In order to solve this problem, a new protocol, the SNMP multiplexing (SMUX) protocol is introduced. When a user-process, termed a SMUX peer, wishes to export a MIB module, it initiates a SMUX association to the local SNMP agent, registers itself, and (later) fields management operations for objects in the MIB module.

Carrying this approach to its fullest, it is possible to generalize the SNMP agent so that it knows about only the SNMP group of the Internet-standard MIB. All other portions of the Internet-standard MIB can be implemented by another process. This is quite useful, for example, when a computer manufacturer wishes to provide SNMP access for its operating system in binary form.
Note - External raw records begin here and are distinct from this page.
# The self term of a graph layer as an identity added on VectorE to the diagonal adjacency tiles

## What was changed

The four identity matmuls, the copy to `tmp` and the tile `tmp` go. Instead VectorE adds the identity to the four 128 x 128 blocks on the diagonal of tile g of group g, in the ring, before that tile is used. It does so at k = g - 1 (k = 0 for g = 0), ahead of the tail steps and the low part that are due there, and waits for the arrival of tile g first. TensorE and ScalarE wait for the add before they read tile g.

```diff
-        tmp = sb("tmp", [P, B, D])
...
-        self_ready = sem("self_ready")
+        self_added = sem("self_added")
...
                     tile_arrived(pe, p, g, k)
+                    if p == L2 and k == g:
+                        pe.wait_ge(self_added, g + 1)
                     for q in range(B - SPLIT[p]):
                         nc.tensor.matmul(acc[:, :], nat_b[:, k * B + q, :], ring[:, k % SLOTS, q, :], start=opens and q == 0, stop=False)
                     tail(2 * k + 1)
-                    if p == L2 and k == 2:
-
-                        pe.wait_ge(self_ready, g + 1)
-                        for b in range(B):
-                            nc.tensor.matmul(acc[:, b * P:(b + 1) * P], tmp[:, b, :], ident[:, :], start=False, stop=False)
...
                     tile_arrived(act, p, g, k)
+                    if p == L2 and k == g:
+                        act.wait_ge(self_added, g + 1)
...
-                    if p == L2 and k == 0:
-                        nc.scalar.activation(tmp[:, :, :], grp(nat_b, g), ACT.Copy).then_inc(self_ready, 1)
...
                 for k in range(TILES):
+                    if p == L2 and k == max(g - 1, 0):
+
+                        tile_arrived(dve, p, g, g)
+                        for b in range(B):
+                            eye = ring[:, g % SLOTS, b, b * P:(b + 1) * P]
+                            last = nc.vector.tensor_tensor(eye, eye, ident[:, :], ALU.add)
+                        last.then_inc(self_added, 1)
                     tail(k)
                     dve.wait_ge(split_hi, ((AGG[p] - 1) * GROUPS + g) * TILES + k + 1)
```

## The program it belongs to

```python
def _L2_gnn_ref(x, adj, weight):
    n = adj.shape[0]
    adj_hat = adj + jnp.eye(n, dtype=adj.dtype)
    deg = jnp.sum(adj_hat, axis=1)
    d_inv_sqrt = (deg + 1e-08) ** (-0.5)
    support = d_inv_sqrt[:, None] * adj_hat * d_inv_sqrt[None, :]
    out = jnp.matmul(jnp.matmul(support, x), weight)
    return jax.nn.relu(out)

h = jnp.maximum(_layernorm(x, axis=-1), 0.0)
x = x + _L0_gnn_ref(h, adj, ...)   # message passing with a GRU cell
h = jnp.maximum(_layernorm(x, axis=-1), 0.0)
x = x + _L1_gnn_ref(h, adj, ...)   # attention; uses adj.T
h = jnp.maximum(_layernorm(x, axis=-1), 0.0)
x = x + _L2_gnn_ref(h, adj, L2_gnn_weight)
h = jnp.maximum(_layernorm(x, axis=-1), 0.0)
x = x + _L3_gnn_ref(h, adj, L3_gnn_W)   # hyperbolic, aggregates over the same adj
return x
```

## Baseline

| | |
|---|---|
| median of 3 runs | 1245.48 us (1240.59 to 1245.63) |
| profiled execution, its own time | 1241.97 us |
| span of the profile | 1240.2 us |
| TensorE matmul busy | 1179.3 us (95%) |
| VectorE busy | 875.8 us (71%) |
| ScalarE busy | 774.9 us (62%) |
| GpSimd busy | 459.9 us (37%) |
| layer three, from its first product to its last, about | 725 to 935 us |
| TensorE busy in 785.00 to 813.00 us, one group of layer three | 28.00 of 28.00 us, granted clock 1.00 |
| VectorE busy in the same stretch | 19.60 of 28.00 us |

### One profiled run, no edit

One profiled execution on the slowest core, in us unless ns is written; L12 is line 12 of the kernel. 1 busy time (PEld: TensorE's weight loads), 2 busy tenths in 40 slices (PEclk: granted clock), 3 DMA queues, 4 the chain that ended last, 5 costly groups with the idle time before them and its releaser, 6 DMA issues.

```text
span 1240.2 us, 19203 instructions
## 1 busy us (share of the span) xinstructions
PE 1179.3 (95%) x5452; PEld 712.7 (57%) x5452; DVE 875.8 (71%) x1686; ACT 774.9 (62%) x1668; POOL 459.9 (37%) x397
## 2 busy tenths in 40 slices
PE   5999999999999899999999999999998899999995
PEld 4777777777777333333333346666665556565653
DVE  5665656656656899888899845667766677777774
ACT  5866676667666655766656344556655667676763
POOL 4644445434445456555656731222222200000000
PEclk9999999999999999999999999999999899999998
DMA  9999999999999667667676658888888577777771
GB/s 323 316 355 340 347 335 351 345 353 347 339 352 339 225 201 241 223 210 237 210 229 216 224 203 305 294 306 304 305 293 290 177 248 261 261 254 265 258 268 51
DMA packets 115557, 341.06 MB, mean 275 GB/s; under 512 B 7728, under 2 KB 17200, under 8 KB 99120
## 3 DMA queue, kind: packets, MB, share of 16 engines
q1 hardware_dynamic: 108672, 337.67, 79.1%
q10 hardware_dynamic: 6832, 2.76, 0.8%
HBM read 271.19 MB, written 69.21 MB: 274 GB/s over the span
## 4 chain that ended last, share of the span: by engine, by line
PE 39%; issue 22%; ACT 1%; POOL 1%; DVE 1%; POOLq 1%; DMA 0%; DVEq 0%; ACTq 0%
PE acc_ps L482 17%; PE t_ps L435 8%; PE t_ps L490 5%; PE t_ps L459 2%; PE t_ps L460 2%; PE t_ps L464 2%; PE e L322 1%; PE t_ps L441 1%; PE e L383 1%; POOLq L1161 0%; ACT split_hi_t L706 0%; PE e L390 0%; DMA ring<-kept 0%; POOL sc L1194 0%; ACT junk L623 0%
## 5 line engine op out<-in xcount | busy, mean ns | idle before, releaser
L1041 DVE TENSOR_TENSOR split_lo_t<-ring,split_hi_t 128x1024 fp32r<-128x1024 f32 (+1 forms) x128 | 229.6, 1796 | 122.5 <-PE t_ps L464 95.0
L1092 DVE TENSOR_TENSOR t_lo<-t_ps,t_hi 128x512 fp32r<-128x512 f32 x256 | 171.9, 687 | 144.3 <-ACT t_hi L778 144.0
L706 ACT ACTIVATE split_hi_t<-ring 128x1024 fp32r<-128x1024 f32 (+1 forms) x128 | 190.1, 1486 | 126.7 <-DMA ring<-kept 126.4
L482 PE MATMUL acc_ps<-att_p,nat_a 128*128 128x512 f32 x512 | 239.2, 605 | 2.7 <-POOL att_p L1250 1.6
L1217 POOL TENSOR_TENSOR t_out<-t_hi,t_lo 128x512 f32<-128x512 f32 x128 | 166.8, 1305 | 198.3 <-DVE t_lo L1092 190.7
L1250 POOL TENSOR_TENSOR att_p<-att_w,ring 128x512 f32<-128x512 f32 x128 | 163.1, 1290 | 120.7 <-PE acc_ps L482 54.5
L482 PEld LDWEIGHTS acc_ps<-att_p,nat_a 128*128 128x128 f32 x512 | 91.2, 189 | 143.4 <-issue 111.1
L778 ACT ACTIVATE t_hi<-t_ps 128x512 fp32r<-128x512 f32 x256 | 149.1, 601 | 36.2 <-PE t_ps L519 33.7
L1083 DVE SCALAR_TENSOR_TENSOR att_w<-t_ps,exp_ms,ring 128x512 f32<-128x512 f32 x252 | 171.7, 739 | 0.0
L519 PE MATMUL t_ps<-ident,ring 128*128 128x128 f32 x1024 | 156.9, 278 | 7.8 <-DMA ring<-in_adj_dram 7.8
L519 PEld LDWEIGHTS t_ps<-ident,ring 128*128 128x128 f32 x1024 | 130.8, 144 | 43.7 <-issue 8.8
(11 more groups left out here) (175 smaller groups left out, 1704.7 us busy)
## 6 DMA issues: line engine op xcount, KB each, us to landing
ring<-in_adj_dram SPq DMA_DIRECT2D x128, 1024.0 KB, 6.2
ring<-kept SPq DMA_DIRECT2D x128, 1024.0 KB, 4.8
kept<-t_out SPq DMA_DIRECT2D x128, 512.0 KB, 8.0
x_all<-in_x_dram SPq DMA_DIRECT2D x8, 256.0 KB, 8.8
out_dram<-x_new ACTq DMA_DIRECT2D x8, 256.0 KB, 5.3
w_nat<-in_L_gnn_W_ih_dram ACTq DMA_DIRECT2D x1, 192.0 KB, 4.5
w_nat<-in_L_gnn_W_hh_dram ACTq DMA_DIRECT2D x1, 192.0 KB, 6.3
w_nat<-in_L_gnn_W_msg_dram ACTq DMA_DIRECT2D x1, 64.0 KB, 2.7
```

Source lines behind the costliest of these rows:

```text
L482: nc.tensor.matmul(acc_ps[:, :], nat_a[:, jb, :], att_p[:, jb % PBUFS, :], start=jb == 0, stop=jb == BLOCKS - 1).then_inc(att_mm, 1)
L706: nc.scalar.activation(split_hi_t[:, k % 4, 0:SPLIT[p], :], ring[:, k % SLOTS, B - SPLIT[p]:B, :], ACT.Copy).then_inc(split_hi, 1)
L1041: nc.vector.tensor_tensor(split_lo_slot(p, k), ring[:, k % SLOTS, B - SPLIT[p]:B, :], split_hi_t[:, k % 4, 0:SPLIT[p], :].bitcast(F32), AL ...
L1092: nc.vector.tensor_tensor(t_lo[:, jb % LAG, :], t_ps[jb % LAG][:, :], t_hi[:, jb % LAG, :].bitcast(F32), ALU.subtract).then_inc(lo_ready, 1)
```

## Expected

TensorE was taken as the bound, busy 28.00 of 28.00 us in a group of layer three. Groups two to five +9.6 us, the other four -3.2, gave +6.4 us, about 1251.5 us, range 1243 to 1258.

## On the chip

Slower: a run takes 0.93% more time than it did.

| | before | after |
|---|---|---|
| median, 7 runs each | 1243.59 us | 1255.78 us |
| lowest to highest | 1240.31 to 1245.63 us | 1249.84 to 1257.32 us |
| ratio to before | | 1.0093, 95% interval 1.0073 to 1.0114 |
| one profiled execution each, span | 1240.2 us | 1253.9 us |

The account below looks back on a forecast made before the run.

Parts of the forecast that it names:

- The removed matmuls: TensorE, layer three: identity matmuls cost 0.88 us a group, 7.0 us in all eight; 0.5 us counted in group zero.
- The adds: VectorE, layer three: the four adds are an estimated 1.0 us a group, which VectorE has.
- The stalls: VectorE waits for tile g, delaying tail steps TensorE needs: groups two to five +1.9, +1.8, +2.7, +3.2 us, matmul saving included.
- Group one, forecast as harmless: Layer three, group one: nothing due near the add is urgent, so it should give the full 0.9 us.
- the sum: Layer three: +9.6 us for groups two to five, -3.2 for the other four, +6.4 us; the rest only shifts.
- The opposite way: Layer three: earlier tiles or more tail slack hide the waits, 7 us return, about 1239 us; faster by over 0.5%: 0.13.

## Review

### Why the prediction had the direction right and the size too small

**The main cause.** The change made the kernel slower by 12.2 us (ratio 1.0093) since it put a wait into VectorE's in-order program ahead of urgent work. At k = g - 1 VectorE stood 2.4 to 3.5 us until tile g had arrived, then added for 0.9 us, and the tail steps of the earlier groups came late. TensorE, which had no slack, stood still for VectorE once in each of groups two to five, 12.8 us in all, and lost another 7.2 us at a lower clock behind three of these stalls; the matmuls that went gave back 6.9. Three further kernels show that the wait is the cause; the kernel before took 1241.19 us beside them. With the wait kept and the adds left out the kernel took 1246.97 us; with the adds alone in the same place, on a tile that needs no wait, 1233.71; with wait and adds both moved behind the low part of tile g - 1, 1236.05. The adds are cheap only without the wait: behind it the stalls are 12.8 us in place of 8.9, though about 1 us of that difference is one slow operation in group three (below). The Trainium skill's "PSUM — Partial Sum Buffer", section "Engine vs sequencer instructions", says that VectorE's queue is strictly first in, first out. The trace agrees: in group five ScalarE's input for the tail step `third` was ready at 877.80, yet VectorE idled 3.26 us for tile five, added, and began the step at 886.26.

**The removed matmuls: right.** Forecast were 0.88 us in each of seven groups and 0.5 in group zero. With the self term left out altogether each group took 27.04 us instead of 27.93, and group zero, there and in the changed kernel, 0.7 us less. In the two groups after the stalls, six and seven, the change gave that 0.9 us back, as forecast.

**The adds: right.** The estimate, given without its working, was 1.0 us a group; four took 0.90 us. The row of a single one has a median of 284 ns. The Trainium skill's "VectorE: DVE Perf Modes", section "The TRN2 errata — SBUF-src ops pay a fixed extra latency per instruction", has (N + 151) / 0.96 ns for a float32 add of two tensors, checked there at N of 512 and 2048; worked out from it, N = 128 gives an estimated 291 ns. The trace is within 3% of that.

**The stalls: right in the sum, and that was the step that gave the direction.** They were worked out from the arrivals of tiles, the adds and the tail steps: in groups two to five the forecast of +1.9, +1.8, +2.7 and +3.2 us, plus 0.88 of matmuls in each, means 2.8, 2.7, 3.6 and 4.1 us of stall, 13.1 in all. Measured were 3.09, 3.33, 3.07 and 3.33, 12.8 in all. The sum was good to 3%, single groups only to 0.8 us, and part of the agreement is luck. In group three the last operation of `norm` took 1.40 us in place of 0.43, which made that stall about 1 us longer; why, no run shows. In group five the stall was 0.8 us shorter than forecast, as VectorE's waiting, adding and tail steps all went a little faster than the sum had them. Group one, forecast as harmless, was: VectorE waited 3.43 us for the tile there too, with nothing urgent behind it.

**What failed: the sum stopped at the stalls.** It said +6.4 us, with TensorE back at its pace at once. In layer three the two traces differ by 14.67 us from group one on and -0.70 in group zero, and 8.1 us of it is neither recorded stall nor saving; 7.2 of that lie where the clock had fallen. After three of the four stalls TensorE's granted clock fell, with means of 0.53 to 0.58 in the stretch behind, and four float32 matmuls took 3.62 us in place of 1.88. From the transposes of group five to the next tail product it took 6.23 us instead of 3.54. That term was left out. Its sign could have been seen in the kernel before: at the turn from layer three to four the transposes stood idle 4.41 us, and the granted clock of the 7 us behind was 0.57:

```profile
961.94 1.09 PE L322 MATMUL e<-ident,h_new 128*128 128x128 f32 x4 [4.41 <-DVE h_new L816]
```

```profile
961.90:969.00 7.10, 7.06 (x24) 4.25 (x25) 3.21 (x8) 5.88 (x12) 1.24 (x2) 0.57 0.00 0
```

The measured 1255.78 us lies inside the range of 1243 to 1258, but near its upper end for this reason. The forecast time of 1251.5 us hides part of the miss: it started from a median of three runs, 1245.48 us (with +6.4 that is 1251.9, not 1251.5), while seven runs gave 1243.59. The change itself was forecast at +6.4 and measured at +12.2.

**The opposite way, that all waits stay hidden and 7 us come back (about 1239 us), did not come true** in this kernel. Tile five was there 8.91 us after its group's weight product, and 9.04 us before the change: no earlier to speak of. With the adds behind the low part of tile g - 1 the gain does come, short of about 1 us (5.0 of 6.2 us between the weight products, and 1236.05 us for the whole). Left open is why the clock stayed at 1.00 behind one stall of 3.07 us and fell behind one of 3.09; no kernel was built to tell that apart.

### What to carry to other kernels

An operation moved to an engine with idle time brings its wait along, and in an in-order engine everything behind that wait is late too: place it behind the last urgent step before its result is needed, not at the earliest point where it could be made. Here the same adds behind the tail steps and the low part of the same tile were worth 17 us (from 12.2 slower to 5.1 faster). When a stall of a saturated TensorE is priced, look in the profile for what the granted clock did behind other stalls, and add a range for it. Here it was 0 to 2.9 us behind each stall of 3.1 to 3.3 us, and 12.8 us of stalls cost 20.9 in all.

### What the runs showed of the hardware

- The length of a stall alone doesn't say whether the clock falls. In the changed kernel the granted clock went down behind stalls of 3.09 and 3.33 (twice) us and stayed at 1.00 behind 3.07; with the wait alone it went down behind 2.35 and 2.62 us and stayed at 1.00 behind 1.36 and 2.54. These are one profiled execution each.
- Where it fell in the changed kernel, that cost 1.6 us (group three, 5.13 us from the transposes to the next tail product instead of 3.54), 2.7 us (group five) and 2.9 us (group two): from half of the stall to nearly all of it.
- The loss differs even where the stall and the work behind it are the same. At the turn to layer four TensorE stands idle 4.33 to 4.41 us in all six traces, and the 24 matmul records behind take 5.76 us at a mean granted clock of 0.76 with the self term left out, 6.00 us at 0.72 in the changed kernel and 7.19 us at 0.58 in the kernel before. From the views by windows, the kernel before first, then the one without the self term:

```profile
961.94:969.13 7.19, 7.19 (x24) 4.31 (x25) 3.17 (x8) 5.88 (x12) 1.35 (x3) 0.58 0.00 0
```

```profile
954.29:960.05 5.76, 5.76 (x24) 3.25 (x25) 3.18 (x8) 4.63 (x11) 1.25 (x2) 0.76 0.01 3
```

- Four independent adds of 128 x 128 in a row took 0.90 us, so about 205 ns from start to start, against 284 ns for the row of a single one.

In addition to defining the SMUX protocol, this document defines a MIB for the SMUX. Obviously, this MIB module must also be implemented in the local SNMP agent.

2. Architecture

There are two approaches that can be taken when trying to integrate arbitrary MIB modules with the SNMP agent: request-response and cache-ahead.

The request-response model simply propagates the SNMP requests received by the SNMP agent to the user process which exported the MIB module. The SMUX peer then performs the operation and returns a response. In turn, the SNMP agent propagates this response back to the network management station. The request-response model is said to be agent-driven since, after registration, the SNMP agent initiates all transactions.

The cache-ahead model requires that the SMUX peer, after
registration, periodically updates the SNMP agent with the subtree for the MIB module which has been registered. The SNMP agent, upon receiving an SNMP request for information retrieval, locally performs the operation, and returns a response to the network management station. (SNMP set requests are given immediately to the SMUX peer.) The cache-ahead model is said to be peer-driven since, after registration, the SMUX peer initiates all transactions.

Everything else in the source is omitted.